::: SOURCE DATA :::

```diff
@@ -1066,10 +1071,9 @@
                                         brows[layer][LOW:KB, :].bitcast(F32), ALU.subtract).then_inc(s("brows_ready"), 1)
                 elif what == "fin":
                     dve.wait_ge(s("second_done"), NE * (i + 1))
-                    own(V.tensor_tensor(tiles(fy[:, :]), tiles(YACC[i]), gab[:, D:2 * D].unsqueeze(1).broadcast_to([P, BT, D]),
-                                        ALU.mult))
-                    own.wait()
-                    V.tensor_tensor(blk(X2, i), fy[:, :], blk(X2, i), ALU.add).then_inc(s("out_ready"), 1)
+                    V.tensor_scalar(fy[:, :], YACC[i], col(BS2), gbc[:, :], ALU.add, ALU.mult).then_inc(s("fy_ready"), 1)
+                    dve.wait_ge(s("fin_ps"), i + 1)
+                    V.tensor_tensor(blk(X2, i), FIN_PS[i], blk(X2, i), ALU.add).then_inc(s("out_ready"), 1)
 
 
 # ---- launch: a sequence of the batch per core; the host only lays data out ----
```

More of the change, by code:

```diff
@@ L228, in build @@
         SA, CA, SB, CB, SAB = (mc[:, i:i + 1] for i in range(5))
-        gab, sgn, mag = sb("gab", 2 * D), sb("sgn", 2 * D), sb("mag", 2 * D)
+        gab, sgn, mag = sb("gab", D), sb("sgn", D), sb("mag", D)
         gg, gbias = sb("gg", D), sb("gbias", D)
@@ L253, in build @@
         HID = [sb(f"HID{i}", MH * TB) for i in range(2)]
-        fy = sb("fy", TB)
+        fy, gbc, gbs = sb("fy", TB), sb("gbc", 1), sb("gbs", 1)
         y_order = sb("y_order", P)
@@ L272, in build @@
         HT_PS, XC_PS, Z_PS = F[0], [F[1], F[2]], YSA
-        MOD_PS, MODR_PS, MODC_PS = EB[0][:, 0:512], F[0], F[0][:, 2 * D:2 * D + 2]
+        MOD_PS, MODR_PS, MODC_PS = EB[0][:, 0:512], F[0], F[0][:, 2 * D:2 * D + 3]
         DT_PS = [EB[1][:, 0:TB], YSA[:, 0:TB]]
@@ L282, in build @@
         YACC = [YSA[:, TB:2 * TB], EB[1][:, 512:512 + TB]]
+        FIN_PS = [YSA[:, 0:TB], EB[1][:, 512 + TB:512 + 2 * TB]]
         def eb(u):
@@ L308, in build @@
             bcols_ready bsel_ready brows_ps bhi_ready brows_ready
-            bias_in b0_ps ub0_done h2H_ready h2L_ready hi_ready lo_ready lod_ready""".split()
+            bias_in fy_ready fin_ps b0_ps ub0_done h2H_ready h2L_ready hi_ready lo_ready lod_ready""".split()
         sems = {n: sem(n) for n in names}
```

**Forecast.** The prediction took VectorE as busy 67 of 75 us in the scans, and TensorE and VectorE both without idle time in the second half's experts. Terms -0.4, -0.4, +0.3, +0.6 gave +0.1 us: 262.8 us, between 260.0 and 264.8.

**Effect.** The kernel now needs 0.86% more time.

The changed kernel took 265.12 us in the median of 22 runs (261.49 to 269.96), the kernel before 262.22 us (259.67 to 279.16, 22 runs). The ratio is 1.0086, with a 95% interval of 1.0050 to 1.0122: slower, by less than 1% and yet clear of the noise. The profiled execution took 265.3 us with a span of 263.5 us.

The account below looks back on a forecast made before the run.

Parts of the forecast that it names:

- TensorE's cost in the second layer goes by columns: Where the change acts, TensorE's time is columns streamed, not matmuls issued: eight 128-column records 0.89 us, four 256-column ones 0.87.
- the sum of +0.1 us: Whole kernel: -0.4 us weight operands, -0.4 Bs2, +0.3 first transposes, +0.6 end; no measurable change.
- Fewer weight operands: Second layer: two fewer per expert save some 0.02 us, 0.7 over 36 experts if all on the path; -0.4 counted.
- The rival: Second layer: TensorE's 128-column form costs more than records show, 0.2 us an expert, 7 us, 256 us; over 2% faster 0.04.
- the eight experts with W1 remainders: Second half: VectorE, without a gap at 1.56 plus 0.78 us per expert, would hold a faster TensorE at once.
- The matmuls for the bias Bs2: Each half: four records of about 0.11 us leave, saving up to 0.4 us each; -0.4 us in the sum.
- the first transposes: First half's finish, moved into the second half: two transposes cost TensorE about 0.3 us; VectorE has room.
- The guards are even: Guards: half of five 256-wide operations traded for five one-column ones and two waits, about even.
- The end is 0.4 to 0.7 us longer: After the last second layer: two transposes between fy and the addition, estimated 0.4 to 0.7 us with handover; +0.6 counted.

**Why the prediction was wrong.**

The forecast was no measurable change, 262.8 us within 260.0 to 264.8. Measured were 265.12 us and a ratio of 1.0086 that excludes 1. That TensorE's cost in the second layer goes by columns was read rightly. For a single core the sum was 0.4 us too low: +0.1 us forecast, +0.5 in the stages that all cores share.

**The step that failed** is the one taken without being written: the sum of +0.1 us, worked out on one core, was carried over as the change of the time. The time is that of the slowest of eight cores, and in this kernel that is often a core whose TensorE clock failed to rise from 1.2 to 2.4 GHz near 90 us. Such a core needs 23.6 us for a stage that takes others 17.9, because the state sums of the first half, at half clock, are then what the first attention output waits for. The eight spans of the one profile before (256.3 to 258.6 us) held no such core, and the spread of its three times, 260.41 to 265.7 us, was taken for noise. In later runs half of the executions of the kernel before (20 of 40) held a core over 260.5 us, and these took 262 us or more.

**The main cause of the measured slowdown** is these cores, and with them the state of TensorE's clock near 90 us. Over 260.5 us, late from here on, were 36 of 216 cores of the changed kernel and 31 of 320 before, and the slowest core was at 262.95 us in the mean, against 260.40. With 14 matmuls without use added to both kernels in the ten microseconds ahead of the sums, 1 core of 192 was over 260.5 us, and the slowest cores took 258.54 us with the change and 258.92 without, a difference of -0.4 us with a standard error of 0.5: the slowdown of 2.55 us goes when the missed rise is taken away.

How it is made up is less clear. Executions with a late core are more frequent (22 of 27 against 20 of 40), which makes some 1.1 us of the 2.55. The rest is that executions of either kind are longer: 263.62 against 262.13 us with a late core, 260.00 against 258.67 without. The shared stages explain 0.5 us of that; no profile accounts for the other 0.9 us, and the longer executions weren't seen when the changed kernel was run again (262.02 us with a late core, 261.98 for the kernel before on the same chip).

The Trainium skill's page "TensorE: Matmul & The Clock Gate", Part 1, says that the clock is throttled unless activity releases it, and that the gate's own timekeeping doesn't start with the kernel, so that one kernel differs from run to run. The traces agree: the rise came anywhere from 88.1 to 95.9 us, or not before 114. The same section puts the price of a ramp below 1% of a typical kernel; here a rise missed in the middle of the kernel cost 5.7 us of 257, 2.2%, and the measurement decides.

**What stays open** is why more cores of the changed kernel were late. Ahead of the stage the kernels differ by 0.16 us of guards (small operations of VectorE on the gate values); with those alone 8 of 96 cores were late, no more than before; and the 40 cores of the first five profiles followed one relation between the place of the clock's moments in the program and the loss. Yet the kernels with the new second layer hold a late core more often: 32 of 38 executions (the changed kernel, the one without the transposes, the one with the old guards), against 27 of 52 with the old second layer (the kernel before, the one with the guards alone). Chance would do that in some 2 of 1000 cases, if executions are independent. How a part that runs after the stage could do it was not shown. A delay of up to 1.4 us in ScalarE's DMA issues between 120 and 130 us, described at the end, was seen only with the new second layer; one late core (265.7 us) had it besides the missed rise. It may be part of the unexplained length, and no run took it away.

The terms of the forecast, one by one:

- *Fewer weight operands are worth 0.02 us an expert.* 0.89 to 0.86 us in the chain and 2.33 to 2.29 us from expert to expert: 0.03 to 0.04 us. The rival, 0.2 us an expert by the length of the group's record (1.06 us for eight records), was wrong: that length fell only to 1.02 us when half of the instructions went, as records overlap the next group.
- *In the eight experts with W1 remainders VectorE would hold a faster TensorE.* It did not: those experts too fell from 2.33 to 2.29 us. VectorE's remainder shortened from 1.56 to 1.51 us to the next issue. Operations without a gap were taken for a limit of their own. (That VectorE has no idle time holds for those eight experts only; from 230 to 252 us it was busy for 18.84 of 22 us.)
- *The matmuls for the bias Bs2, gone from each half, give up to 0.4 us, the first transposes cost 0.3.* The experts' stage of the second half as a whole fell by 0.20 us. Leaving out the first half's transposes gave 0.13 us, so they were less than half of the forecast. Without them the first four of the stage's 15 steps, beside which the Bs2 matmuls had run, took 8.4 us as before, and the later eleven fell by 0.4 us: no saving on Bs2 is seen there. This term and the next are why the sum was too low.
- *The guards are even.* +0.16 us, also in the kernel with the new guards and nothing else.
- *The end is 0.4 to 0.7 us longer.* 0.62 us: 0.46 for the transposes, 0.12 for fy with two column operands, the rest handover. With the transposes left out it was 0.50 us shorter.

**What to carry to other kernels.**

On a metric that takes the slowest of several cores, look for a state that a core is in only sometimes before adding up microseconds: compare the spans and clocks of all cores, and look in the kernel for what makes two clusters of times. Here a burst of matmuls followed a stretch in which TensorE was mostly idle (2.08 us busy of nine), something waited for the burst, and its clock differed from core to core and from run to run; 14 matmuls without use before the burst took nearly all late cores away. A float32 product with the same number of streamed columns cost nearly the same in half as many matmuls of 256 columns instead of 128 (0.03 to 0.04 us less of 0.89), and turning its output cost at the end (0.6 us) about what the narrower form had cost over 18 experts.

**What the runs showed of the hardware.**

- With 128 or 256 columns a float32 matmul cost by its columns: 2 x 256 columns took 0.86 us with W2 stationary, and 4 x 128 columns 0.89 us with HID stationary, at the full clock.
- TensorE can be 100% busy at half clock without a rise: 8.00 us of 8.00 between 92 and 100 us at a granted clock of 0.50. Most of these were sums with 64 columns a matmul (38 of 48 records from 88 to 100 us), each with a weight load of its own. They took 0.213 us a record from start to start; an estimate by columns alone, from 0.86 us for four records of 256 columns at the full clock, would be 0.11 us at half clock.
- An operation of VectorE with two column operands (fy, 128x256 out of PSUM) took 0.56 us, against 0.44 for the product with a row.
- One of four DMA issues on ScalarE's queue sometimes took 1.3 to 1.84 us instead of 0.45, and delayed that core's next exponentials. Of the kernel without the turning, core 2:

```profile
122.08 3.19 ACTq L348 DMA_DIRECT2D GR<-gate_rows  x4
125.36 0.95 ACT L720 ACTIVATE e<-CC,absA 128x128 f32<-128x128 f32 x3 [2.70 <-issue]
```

:::
::: SOURCE DATA :::

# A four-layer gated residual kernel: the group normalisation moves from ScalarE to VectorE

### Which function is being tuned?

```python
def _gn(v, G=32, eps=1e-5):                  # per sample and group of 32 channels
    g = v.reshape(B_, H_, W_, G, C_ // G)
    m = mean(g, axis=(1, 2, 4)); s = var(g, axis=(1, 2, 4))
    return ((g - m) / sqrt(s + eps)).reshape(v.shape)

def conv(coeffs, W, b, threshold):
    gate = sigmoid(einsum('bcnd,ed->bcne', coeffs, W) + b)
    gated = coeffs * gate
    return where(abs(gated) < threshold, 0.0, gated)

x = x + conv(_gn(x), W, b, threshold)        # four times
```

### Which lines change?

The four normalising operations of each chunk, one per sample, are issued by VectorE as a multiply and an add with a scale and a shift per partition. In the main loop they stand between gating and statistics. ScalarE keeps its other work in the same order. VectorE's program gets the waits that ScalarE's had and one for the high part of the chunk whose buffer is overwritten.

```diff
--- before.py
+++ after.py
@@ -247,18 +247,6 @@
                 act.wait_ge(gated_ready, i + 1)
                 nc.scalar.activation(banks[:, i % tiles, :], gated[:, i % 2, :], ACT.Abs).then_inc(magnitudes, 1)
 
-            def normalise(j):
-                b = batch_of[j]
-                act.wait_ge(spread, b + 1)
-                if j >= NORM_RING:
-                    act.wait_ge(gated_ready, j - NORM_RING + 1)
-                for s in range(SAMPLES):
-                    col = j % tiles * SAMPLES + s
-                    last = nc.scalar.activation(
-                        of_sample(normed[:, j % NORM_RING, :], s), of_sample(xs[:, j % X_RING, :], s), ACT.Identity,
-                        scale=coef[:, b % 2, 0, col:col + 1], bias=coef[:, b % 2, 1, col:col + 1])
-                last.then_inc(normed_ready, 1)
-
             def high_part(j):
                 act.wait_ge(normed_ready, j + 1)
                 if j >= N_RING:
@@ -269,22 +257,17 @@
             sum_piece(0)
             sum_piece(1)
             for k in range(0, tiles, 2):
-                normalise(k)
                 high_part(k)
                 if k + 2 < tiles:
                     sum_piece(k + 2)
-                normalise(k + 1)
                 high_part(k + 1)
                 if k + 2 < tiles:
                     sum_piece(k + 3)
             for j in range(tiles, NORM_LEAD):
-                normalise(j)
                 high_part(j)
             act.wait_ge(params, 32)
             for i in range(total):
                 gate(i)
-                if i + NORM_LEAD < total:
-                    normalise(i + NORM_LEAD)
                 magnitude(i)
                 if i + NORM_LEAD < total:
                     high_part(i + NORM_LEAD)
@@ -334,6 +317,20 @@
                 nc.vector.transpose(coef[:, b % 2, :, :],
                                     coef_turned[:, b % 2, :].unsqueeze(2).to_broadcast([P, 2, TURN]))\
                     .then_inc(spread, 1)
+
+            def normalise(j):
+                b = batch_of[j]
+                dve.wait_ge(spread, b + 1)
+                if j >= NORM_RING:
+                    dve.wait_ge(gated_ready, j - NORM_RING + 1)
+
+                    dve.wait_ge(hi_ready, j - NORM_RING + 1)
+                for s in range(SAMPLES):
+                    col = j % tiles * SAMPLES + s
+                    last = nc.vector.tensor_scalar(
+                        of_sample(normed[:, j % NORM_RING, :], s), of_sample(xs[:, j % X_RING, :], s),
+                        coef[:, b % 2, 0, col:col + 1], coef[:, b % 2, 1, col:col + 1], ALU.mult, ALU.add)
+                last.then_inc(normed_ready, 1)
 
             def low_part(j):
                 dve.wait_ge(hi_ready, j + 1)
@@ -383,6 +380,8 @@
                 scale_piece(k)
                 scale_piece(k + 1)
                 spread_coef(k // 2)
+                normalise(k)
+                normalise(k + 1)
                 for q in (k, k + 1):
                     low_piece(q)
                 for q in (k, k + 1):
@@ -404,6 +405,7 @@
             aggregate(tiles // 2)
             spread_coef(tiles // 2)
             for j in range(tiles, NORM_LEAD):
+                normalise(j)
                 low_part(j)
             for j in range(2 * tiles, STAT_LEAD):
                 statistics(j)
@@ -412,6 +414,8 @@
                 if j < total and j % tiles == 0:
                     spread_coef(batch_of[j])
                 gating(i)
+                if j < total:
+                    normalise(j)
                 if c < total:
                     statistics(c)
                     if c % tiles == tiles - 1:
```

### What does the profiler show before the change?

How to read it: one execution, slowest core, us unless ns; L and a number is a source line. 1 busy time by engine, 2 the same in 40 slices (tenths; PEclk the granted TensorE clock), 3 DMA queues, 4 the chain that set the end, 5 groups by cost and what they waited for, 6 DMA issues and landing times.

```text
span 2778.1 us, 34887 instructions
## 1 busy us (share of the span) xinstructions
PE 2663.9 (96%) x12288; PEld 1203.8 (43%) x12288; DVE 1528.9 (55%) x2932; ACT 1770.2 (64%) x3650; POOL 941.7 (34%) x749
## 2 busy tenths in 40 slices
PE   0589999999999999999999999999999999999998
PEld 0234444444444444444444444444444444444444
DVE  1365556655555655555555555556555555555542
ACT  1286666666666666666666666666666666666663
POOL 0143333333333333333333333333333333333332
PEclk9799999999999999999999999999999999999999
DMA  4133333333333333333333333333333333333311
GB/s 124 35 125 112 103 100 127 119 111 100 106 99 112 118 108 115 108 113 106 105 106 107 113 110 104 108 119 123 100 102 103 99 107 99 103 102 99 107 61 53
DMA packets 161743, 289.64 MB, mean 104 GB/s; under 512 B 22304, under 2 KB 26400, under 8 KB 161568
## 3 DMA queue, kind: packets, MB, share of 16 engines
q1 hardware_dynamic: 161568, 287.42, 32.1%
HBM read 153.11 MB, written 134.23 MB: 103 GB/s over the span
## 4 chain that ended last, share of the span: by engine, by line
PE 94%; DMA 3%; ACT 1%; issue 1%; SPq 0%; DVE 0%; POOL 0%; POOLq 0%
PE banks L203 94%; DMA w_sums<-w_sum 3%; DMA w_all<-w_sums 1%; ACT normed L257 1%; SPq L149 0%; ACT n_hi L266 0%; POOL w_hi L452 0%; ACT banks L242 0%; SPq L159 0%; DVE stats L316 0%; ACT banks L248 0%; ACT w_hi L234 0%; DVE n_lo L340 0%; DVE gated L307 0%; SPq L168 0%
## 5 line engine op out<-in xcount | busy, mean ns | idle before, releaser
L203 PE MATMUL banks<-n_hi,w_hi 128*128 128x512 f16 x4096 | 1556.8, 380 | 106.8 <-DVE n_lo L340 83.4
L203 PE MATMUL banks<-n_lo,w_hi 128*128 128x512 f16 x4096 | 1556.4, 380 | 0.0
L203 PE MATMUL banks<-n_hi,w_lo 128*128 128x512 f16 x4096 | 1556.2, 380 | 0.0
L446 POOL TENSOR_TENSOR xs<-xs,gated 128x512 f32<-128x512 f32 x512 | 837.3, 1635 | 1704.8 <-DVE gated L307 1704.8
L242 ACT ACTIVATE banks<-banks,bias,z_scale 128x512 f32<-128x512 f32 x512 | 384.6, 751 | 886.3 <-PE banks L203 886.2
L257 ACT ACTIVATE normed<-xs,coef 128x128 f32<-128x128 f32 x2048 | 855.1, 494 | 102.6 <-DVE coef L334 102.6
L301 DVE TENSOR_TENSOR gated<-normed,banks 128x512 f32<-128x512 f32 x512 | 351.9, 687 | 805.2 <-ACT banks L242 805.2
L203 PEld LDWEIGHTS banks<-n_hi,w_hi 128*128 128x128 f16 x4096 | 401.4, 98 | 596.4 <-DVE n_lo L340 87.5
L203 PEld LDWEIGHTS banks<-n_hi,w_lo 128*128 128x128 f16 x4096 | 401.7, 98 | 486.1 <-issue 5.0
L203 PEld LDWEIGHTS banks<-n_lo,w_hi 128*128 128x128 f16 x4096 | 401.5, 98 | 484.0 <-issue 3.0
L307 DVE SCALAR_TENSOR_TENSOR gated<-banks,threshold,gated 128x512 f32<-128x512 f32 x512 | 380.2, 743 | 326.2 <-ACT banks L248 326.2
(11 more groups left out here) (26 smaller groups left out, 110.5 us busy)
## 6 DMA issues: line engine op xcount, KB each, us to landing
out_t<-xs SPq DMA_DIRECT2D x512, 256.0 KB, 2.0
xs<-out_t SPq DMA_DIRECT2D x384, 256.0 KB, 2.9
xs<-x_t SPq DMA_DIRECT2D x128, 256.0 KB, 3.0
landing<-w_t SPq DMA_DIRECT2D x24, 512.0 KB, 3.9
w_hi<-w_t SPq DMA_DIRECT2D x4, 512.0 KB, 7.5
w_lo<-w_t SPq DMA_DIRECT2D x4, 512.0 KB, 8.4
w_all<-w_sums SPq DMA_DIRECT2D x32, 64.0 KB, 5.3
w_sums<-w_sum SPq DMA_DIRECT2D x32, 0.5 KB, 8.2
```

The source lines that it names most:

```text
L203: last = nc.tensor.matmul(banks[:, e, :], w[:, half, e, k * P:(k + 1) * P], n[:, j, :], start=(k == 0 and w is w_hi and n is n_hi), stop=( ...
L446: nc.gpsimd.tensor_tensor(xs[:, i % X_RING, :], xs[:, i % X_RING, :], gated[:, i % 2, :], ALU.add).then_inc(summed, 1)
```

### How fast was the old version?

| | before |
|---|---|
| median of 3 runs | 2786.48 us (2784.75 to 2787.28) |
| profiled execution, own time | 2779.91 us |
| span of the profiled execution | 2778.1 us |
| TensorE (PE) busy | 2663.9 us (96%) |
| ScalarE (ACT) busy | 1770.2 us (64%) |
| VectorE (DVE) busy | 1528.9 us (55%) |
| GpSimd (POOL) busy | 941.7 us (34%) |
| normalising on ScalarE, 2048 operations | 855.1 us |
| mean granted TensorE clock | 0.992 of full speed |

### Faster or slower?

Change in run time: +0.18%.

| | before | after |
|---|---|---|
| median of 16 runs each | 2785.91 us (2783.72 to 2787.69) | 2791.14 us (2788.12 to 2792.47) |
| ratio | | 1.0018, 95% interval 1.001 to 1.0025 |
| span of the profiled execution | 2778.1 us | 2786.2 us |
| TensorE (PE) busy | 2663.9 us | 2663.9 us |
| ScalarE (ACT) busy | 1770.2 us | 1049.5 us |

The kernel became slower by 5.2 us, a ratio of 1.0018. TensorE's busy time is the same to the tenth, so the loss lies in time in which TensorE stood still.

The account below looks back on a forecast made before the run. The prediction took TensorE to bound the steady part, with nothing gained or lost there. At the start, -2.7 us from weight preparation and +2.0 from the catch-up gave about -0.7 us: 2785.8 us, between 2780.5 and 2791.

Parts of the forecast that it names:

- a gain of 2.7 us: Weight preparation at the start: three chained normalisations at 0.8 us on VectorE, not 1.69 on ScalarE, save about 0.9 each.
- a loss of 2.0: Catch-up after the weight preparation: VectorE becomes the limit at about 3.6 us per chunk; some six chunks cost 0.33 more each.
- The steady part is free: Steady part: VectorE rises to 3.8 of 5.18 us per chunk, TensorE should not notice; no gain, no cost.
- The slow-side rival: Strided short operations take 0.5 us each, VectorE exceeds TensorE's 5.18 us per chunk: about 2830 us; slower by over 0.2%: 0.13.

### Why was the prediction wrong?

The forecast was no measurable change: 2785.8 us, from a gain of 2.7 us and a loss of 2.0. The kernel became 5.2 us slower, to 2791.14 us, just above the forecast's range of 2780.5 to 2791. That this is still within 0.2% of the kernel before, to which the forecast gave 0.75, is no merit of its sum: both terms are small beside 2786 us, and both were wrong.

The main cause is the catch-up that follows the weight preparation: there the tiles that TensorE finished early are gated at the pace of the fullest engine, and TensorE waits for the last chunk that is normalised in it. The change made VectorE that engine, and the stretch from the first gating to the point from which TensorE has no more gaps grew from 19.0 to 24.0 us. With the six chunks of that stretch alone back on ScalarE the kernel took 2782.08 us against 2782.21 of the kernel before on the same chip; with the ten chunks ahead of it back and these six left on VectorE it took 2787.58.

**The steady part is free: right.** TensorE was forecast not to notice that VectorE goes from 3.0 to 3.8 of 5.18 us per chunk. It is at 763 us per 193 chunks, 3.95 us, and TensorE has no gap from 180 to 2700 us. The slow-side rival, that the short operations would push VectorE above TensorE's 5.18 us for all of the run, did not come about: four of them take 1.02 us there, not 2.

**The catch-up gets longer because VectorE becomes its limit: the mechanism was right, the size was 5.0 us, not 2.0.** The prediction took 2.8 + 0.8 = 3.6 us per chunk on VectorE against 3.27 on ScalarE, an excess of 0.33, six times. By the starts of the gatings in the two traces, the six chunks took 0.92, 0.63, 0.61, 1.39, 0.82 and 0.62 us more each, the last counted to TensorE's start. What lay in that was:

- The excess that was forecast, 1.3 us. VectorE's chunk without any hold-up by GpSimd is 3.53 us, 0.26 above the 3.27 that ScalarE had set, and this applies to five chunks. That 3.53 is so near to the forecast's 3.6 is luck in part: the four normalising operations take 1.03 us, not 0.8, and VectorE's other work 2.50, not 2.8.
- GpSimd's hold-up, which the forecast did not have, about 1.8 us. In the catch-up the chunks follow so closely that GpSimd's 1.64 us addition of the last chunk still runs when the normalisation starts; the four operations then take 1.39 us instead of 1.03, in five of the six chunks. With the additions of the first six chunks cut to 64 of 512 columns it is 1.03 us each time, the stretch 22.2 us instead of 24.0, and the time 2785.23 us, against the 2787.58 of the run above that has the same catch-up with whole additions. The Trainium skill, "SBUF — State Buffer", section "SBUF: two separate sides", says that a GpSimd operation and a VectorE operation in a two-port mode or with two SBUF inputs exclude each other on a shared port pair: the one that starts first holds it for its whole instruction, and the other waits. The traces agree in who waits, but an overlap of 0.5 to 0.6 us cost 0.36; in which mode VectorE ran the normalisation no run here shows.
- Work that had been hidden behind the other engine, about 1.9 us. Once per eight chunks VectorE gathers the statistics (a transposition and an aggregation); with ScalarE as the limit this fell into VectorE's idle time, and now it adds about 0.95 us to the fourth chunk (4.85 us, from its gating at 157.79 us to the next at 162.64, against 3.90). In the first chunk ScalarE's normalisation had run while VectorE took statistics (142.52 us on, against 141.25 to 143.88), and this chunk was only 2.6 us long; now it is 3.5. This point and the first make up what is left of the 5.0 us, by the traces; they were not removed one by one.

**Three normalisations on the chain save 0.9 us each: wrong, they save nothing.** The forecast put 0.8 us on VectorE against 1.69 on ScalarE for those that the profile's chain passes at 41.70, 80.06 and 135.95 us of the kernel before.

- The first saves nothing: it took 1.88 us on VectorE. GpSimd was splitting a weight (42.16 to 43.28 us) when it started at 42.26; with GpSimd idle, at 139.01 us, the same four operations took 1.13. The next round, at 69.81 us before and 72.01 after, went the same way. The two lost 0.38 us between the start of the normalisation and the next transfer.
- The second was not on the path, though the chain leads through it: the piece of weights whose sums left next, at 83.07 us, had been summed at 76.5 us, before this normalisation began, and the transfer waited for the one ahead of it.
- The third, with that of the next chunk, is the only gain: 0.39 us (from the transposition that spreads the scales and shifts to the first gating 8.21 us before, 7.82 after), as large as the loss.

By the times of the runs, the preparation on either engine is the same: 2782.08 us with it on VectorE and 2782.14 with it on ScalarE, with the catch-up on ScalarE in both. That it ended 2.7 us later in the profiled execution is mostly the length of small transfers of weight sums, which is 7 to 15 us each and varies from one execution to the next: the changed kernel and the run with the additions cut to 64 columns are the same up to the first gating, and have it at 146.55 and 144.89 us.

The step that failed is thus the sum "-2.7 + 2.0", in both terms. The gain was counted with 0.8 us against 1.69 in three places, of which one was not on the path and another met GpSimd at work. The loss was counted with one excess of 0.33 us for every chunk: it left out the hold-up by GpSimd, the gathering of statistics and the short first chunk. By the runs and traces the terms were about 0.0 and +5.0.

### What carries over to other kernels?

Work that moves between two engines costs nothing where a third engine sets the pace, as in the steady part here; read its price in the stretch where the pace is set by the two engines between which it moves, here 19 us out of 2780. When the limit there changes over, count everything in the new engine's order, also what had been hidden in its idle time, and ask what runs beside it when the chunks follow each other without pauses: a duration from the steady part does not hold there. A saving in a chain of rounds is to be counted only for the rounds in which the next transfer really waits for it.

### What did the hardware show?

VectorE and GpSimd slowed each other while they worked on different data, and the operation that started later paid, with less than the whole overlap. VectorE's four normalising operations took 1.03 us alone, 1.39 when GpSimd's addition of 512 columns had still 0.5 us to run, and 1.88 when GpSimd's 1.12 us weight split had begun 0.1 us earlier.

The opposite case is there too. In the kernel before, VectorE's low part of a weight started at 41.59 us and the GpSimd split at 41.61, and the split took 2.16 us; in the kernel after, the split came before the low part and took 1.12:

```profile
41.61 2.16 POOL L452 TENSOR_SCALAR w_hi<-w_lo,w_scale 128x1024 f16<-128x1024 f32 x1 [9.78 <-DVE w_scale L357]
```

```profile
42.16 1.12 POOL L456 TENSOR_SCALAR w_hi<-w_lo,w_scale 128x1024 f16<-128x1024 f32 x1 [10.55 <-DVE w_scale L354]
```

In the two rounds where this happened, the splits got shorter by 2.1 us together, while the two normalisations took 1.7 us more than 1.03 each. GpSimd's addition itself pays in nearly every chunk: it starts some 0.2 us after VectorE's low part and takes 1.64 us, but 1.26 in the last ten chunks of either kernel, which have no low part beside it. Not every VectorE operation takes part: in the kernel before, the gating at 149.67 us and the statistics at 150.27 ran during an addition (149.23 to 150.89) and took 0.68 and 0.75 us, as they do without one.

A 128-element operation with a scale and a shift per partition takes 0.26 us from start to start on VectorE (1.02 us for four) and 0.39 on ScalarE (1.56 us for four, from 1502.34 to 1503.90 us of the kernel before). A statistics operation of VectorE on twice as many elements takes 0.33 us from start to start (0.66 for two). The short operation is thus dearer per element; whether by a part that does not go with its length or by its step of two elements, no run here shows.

:::

The word "build" may appear in several lines of the data; copy every line where it does.

→ **ANSWER SECTION**:
@@ L228, in build @@
@@ L253, in build @@
@@ L272, in build @@
@@ L282, in build @@
@@ L308, in build @@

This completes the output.